A statement released by the Confederation for Unity, Recognition and Advancement of Government Employees (Courage) declared: “Every new administration lays off government workers only to hire more employees and appoint more officials, which is part of the spoils and patronage system that defeats any effort to really practice good governance.”
Courage president Santi Dasmarinas told us last week on One News’ “The Chiefs” that they wouldn’t mind if the jobs that would be made redundant would be at the higher levels of government.
He cited a study by the University of the Philippines National College of Public Administration and Governance showing that the country has one of the world’s lowest ratios of government workers per population.
Again, it may not seem that way to those who have had an unpleasant experience in dealing with the government.
Labor Secretary Bienvenido Laguesma, in a news conference on Thursday, supported the planned rightsizing and said the lack of certain eligibility requirements usually prevented contractuals from getting regularized.
Economist Stella Luz Quimbo, reelected congresswoman of Marikina, supports the rightsizing plan, noting that 28 percent of the total national budget or about P1.4 trillion goes to personnel services.
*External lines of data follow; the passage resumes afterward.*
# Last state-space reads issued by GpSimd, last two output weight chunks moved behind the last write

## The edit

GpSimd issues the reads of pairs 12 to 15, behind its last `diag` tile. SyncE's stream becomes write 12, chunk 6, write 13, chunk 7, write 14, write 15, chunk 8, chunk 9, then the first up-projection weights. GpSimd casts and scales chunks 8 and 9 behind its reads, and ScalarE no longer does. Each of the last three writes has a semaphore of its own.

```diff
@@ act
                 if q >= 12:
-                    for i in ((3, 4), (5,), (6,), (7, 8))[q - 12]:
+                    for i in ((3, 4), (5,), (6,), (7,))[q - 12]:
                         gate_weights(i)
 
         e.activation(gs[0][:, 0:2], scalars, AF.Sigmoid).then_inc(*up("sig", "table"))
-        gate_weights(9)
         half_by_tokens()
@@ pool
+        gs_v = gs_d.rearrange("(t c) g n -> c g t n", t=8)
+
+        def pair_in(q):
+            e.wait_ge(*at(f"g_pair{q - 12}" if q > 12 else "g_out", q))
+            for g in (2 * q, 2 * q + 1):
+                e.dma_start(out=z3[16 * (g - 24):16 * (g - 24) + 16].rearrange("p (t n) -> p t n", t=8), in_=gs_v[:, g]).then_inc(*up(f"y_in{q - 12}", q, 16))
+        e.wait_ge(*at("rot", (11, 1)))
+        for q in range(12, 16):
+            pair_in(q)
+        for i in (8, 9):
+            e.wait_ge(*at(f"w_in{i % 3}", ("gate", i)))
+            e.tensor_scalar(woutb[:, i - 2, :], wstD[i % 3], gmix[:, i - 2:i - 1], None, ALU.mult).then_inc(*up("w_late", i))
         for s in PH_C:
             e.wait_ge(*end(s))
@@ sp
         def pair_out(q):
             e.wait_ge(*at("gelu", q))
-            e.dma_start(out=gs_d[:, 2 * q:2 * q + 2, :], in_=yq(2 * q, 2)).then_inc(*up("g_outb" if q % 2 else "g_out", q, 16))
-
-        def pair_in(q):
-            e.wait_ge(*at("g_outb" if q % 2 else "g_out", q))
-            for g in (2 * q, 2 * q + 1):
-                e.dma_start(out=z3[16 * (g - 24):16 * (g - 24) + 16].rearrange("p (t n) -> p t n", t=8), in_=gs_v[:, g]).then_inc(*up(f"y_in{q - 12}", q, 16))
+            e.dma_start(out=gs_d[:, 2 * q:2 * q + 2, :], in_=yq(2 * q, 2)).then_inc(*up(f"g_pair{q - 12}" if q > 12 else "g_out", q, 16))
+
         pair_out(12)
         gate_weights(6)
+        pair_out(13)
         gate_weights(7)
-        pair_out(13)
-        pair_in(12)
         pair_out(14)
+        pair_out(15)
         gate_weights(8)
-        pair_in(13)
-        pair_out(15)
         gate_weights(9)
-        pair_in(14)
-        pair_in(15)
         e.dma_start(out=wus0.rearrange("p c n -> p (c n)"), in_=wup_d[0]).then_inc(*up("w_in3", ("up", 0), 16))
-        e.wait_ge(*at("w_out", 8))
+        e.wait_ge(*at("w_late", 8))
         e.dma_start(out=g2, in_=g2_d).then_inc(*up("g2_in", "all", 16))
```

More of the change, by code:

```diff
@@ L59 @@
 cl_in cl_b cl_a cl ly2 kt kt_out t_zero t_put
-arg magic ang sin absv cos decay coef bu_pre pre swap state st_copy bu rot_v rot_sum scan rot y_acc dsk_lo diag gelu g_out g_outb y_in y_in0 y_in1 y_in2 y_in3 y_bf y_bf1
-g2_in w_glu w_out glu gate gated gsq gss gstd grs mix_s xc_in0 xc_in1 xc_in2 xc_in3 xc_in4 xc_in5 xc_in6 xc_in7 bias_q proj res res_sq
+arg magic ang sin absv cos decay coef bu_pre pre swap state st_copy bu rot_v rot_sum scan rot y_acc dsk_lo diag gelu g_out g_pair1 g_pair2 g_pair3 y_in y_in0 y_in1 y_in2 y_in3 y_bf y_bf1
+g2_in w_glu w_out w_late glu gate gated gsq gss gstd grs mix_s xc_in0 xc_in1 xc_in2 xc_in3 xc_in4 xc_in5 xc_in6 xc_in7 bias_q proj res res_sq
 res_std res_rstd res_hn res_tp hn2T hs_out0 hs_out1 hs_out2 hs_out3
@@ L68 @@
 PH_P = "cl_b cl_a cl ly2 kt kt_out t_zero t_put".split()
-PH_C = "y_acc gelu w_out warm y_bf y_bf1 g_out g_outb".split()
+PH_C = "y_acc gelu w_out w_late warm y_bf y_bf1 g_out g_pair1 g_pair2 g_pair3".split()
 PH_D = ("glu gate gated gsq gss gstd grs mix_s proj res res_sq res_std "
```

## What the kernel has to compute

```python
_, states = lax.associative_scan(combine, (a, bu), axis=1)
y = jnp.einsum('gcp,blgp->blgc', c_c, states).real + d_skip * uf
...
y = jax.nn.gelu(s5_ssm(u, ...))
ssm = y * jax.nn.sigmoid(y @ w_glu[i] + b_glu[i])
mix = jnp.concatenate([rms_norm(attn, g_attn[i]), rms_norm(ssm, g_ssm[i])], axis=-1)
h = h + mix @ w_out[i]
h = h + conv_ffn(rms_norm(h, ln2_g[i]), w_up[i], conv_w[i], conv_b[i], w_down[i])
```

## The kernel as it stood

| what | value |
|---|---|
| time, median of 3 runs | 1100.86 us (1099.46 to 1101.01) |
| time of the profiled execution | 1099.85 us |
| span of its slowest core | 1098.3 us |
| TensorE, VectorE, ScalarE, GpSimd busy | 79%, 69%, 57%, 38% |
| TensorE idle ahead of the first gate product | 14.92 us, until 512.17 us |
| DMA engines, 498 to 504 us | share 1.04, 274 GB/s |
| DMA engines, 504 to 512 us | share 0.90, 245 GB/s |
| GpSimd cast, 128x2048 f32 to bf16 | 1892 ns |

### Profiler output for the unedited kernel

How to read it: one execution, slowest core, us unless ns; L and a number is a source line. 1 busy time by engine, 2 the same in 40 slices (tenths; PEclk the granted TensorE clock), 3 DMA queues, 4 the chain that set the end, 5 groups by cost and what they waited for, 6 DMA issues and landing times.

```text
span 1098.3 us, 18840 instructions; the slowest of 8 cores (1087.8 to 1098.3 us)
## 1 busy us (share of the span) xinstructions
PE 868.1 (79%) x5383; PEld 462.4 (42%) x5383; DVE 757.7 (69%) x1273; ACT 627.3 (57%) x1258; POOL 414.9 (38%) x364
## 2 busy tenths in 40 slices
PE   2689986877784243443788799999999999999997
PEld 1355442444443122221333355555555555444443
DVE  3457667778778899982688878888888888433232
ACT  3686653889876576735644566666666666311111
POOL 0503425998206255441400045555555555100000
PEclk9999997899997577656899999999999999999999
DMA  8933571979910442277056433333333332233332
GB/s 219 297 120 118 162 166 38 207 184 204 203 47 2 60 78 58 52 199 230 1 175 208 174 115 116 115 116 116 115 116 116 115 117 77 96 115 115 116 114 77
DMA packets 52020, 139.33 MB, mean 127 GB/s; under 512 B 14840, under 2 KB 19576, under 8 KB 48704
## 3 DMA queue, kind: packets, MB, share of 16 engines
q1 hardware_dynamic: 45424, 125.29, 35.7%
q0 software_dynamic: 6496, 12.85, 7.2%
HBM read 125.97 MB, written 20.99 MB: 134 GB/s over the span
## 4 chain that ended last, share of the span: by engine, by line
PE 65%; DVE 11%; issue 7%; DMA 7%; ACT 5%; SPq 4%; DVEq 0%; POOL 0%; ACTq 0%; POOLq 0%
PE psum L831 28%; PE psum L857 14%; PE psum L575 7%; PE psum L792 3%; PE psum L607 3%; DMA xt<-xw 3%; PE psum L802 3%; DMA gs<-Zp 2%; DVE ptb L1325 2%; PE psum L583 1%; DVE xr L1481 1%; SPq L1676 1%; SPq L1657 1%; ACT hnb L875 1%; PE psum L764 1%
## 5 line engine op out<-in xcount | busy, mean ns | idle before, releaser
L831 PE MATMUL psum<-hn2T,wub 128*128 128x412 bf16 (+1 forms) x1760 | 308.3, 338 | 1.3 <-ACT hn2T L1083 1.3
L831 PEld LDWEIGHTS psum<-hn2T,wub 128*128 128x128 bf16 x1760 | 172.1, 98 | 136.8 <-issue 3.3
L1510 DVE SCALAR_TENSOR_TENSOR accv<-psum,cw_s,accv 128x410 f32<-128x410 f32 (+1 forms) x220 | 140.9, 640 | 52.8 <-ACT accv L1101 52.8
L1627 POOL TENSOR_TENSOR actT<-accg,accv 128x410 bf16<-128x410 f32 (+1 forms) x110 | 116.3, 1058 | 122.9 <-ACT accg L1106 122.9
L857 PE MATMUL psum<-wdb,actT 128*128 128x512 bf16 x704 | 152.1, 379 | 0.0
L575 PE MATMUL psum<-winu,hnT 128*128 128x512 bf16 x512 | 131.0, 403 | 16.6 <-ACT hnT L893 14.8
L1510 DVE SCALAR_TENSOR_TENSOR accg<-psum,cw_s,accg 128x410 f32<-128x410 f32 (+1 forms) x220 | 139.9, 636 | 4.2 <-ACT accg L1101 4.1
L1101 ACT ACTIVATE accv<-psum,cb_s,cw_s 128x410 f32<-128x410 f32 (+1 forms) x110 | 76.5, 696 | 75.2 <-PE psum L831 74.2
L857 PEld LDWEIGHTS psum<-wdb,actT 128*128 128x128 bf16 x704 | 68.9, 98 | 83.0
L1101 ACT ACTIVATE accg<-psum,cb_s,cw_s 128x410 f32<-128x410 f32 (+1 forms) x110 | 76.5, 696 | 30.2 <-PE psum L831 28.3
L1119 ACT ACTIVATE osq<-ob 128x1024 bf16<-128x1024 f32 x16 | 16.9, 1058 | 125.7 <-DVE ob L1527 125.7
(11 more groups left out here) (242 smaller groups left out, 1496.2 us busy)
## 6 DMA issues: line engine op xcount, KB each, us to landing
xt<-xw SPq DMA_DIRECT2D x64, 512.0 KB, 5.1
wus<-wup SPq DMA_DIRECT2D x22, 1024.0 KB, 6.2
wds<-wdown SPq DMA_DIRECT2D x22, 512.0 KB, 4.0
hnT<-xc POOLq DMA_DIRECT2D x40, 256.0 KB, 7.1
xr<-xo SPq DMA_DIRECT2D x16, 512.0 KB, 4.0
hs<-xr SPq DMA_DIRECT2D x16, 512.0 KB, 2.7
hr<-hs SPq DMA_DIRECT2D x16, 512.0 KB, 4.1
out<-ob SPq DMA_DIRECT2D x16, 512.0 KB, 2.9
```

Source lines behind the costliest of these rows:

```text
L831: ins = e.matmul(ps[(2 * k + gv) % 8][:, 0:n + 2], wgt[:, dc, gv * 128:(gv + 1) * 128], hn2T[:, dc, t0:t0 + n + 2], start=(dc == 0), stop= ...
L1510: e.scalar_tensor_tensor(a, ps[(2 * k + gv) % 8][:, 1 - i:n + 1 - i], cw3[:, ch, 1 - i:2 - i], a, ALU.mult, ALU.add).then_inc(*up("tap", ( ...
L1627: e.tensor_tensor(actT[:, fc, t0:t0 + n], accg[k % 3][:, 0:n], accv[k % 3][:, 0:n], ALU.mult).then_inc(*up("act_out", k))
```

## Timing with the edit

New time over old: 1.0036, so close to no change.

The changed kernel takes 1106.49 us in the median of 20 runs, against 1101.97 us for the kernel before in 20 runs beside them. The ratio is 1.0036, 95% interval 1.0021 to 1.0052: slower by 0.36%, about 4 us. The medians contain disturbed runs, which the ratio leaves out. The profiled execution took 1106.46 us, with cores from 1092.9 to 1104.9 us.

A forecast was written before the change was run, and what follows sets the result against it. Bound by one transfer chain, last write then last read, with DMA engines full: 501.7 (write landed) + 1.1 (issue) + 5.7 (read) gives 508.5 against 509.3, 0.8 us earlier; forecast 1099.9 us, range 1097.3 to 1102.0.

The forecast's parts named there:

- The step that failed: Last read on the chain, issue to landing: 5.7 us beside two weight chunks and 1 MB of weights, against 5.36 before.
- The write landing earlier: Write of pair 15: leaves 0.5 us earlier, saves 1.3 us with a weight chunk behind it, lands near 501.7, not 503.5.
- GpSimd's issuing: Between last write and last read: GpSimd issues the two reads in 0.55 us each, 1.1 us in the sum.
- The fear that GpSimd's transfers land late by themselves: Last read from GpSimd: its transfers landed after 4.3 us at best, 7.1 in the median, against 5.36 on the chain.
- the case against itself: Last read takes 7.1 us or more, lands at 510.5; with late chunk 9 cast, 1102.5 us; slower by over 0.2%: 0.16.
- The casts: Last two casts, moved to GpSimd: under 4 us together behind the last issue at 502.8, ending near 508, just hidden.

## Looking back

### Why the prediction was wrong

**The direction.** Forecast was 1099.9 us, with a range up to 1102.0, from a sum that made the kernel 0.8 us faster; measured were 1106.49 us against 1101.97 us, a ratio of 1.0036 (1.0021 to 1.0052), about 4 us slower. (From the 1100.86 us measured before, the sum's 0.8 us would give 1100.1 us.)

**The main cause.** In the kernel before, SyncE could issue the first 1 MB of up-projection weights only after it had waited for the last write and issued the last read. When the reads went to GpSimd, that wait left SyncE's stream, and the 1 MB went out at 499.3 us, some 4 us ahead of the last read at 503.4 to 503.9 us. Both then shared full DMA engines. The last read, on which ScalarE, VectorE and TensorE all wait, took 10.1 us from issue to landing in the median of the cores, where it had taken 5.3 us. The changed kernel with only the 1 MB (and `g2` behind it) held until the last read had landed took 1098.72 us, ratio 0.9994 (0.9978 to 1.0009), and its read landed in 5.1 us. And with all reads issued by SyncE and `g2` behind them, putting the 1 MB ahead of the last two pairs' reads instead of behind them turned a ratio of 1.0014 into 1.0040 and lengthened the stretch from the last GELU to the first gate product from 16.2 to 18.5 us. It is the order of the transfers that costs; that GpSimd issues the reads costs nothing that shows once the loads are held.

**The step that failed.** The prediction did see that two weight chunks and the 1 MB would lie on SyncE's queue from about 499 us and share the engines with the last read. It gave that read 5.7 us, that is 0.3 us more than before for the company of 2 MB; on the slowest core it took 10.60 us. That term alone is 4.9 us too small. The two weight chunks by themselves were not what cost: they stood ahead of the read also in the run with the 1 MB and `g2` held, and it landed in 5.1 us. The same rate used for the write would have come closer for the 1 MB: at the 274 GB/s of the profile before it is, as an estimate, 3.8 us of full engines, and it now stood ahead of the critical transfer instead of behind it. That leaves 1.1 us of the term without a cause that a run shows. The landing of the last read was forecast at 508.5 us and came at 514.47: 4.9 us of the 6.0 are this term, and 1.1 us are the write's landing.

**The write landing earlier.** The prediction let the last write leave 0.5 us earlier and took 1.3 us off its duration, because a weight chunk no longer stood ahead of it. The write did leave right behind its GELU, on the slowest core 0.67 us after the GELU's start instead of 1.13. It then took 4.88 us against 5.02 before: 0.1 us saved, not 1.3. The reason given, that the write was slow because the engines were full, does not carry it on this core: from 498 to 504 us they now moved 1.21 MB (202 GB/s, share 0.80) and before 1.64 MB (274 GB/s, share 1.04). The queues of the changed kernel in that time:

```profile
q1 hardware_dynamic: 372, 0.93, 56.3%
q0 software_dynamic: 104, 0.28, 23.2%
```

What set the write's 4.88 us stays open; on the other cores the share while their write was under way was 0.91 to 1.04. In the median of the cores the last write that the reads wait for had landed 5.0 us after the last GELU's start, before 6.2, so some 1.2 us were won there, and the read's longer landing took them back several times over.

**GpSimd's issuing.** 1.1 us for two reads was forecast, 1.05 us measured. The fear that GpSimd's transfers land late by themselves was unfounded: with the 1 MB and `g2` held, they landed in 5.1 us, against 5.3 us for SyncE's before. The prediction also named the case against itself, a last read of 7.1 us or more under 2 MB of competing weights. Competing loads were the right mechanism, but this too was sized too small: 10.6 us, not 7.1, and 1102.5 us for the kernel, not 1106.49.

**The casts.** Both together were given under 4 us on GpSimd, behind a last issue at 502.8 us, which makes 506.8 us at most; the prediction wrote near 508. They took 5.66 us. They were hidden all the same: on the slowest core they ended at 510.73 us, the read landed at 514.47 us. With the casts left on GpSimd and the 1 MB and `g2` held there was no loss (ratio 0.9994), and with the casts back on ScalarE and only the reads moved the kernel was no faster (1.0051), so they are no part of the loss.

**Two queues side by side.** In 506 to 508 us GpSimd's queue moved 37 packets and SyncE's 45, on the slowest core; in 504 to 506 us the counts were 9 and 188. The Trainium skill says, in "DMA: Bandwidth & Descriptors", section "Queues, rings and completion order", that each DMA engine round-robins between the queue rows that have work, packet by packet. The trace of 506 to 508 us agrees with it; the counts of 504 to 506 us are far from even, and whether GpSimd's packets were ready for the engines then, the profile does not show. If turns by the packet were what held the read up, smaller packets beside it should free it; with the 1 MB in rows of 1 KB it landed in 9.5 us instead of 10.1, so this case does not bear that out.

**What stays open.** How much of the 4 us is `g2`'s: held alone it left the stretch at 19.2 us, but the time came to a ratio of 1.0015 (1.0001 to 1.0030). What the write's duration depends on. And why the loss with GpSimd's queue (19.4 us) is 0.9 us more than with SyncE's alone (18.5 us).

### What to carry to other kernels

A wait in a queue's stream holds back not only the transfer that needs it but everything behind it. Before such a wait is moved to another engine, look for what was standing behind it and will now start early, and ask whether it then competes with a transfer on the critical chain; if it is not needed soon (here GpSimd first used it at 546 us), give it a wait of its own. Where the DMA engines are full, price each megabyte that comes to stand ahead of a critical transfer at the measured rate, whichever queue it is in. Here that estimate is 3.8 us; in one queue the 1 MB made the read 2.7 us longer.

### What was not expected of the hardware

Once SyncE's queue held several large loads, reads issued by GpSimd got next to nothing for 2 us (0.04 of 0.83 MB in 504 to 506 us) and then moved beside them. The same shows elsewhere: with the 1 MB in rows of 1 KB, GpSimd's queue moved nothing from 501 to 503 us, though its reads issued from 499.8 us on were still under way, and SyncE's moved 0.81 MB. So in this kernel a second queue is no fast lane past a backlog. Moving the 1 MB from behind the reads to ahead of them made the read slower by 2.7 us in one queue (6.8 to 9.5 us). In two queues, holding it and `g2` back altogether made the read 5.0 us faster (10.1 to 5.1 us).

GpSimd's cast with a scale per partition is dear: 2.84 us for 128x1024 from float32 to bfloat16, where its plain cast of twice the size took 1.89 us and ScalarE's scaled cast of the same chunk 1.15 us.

Congress itself needs to trim its enormous fat, and cut down on lawmakers’ entitlements. That should add a couple of billions to the savings in expenditures. But this has as much chance of congressional approval as proposals to curb political dynasties or regulate campaign finance.
The common trend in previous rightsizing efforts has been slimming at the start of an administration, and then worse bloating at the end. Will it be different this time?